Darmadi mengangguk pelan.
“Sebenarnya aku ingin kamu ke sana. Teliti apa saja yang bisa kamu teliti.
Cari sebanyak mungkin informasi dan sampaikan padaku, apa saja yang menurutmu
ganjil. Kamu harus mengikuti acara yang mereka lakukan, dan lainnya. Kamu paham
kan?”
Huda membetulkan pecinya yang mau jatuh.
“Jadi ini semacam misi rahasia begitu, Mas?”
“Kau bisa menyebutnya demikian.”
Dari bola matanya yang berbinar, Darmadi bisa tahu kalau Huda tampak
senang. Dia memang suka dengan misi-misi semacam ini.
“Kalau begitu mulai besok saya akan beraksi Mas.” Ujarnya sambil
mengacungkan jempol.
“Tapi kamu harus hati-hati ya. Jangan sampai tertangkap atau bahkan
dilenyapkan.”
“Tentu Mas. Saya selalu mendahulukan kehati-hatian di mana pun saya berada.”
Darmadi tersenyum, sambil tetap mengkhawatirkan keselamatan Huda.
*
“Bagaimana Mas? Sudah bicara dengan Huda?”
“Sudah Dek. Dia sudah paham apa yang kutugaskan kepadanya.”
“Kalau begitu kamu tidak perlu secemas tadi kan? Ini makanlah dulu. Aku sudah
menyiapkan makanan buat kita.”
“Oh, sudah siap? Memang kau luar biasa sekali.”
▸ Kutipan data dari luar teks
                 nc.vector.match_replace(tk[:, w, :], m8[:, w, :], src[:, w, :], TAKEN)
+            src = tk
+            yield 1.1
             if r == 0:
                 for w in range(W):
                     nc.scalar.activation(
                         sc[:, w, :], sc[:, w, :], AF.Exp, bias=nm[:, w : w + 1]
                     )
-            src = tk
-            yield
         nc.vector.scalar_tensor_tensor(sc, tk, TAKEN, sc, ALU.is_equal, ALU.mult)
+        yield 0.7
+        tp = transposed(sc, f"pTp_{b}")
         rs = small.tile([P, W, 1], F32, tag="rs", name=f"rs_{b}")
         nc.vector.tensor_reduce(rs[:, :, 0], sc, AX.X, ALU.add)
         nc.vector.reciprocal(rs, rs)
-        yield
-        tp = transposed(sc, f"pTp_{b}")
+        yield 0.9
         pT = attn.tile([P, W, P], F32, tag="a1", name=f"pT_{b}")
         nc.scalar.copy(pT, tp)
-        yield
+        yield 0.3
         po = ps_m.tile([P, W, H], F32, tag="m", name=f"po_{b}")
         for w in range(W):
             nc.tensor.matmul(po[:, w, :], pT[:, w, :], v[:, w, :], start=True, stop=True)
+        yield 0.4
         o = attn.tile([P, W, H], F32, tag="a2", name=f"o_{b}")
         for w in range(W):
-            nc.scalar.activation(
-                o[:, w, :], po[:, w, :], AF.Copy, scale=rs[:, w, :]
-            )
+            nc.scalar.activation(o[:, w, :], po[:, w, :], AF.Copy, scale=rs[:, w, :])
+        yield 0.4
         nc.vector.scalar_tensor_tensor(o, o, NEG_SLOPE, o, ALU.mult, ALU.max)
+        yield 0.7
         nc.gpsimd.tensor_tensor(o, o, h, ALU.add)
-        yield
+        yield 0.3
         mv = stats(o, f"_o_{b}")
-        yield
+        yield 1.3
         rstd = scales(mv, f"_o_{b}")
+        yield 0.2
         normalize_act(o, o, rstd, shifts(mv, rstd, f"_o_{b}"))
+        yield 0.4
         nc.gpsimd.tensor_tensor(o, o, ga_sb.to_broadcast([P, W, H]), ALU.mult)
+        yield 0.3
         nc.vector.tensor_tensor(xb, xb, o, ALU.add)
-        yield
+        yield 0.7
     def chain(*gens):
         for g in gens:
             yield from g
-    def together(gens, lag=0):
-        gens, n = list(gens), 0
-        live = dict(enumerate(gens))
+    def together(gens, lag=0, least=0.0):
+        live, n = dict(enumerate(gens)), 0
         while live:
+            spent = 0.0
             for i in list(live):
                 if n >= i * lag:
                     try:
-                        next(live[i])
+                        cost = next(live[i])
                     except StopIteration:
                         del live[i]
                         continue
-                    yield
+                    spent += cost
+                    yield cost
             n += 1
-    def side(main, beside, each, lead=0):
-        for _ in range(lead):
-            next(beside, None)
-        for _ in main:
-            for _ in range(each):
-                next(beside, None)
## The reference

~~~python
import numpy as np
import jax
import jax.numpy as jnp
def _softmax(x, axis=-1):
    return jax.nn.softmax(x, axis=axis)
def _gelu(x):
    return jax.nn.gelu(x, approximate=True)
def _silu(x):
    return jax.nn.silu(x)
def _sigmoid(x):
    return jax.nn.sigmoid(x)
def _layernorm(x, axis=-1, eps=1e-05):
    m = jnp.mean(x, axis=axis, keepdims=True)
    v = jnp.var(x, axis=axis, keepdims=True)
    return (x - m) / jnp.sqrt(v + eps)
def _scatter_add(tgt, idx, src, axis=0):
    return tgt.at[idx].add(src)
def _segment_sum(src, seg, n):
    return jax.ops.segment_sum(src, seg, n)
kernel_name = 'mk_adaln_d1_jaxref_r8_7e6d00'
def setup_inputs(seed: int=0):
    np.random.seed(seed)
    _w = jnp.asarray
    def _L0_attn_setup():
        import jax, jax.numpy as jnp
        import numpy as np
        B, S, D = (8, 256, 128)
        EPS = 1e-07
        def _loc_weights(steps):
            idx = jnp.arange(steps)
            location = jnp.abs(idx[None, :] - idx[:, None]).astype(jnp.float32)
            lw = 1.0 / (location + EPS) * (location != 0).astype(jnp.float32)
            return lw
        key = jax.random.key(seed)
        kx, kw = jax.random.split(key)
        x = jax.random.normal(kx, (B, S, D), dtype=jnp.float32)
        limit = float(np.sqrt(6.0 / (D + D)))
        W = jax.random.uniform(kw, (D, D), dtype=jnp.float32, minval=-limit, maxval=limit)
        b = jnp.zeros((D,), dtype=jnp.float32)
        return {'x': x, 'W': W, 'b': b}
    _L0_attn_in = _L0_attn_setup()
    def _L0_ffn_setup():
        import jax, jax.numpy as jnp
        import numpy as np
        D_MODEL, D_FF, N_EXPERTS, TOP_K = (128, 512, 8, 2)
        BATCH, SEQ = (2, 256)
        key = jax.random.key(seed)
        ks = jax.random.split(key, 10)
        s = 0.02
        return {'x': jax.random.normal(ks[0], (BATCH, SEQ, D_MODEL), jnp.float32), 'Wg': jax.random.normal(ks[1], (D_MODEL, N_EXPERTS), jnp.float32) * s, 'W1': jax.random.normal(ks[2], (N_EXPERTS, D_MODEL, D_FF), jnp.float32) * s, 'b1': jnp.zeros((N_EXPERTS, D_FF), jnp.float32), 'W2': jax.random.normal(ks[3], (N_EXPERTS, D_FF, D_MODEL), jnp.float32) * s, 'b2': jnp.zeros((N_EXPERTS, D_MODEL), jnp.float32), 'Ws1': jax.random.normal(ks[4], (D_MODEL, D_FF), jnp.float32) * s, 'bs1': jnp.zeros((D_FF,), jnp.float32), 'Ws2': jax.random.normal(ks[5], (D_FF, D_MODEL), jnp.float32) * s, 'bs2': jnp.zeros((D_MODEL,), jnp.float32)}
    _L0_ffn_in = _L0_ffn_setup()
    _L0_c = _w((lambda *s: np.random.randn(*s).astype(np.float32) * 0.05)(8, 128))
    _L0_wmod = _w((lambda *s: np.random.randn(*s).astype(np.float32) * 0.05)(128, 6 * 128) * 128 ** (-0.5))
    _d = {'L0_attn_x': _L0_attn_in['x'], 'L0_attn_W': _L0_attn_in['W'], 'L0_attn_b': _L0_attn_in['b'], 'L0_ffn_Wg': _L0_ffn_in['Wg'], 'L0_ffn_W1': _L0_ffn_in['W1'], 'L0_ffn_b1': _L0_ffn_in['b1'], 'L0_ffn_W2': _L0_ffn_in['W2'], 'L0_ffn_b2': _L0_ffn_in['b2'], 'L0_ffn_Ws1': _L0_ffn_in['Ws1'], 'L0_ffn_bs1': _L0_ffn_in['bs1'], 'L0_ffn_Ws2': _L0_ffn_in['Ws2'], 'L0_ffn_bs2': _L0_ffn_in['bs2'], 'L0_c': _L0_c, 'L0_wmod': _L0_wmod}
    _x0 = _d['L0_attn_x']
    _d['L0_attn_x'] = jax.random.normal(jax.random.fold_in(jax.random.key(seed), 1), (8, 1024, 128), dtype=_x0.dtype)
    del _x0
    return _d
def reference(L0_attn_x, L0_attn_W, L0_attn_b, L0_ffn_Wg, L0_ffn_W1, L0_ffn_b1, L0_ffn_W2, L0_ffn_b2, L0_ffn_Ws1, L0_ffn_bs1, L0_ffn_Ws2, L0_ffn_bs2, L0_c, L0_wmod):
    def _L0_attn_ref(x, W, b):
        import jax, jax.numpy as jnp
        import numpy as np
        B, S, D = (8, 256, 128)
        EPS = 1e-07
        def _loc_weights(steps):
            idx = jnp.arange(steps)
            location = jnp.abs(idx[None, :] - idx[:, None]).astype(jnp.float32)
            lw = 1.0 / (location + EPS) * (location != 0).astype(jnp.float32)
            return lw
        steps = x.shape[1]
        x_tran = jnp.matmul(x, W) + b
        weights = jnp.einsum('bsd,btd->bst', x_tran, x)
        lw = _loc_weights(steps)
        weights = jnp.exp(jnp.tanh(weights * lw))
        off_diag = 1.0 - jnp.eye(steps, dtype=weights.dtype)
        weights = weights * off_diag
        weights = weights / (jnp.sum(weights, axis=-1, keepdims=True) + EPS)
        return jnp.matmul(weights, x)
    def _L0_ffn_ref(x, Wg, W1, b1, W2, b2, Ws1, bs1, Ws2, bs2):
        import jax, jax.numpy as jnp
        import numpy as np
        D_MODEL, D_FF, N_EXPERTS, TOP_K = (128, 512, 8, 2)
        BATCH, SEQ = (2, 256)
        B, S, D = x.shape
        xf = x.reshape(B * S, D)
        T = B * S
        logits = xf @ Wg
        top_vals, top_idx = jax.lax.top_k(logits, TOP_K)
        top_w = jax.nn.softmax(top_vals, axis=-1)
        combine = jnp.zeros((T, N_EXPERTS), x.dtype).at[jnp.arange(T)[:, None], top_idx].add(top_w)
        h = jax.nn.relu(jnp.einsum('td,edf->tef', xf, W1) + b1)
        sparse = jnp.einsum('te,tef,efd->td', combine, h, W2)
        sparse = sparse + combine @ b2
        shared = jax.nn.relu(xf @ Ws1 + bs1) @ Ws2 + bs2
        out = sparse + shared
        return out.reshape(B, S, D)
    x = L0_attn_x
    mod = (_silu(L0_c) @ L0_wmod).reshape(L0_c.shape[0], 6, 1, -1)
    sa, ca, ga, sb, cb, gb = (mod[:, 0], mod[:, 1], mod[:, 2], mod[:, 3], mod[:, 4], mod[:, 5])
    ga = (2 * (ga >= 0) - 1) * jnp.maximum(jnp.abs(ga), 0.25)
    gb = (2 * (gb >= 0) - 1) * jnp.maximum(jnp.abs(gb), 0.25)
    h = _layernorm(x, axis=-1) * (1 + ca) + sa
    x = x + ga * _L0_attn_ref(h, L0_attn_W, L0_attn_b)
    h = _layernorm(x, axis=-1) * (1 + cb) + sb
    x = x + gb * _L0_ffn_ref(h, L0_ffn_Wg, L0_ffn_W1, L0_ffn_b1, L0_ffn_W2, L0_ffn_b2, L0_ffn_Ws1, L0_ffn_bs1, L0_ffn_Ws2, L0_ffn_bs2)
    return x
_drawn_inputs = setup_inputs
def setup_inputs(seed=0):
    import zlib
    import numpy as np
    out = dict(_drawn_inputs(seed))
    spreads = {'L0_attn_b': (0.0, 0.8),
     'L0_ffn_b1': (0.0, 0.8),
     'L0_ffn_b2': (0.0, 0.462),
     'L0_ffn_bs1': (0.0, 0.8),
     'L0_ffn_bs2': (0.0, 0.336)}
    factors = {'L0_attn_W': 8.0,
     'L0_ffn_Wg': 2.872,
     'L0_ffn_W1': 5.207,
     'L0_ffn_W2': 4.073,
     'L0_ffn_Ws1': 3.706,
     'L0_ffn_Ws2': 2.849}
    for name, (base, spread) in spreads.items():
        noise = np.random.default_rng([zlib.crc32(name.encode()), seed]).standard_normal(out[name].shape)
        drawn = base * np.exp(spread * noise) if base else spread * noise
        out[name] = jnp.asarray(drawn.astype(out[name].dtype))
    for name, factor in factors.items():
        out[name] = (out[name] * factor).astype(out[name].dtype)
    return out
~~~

Maryam hanya tersenyum; memandang mata suaminya itu lekat-lekat.
*
Huda segera pulang ke rumah.
Dia hafal betul apa yang harus dia lakukan, sesuai perintah Darmadi. Tak ada
keraguan lagi pada Darmadi bagi Huda. Dia merupakan orang yang mampu
menyelamatkan desanya dari kekacauan karena kepercayaan bahwa dirinya harus
dikorbankan supaya desa bebas dari penyakit, dua tahun yang lalu. Sekarang dia
masih sehat, dan warga desa pun percaya kalau tidak ada lagi itu namanya
penyakit karena setan dan jin penunggu rumah itu mengamuk dan meminta sesajen. Sekarang
dia yakin bahwa seberapa besar kemampuan jin dan setan, Allah jauh lebih dekat
padanya. Walaupun tak pintar-pintar amat, Huda ahli betul dalam menjalin
hubungan dengan seseorang. Dia orang yang supel dan ramah, namun awas dan
waspada.
Berbekal beberapa pakaian dan uang yang diberikan oleh Darmadi, serta
kamera berbentuk kancing yang juga diberikan oleh Darmadi, Huda berangkat
menuju desa Sukadunia. Memulai misinya menguak kebenaran tentang Adimas Kanjeng
yang katanya mampu menggandakan uang itu. Ini adalah misi ketiganya, dan dia
ingin terus berhasil.
*
Berbondong-bondong orang mendatangi padepokan itu sambil membawa tas koper
yang berisi uang. Ada yang pecahan 10 ribuan, ada yang seratus ribuan, ada yang
berpuluh-puluh juta mereka bawa. Datang dengan niat yang sama; memperbanyak
uang yang ada di tangan.
Dari kejauhan Huda melihat mereka sambil memegang telepon di tangan.
“Buset Mas, banyak betul yang datang! Pak Bupati saja datang Mas!”
*
Serial ini adalah fiktif belaka. Kesamaan alur, tokoh, tempat, dan lain sebagainya, mungkin disengaja dan mungkin tidak disengaja oleh penulis.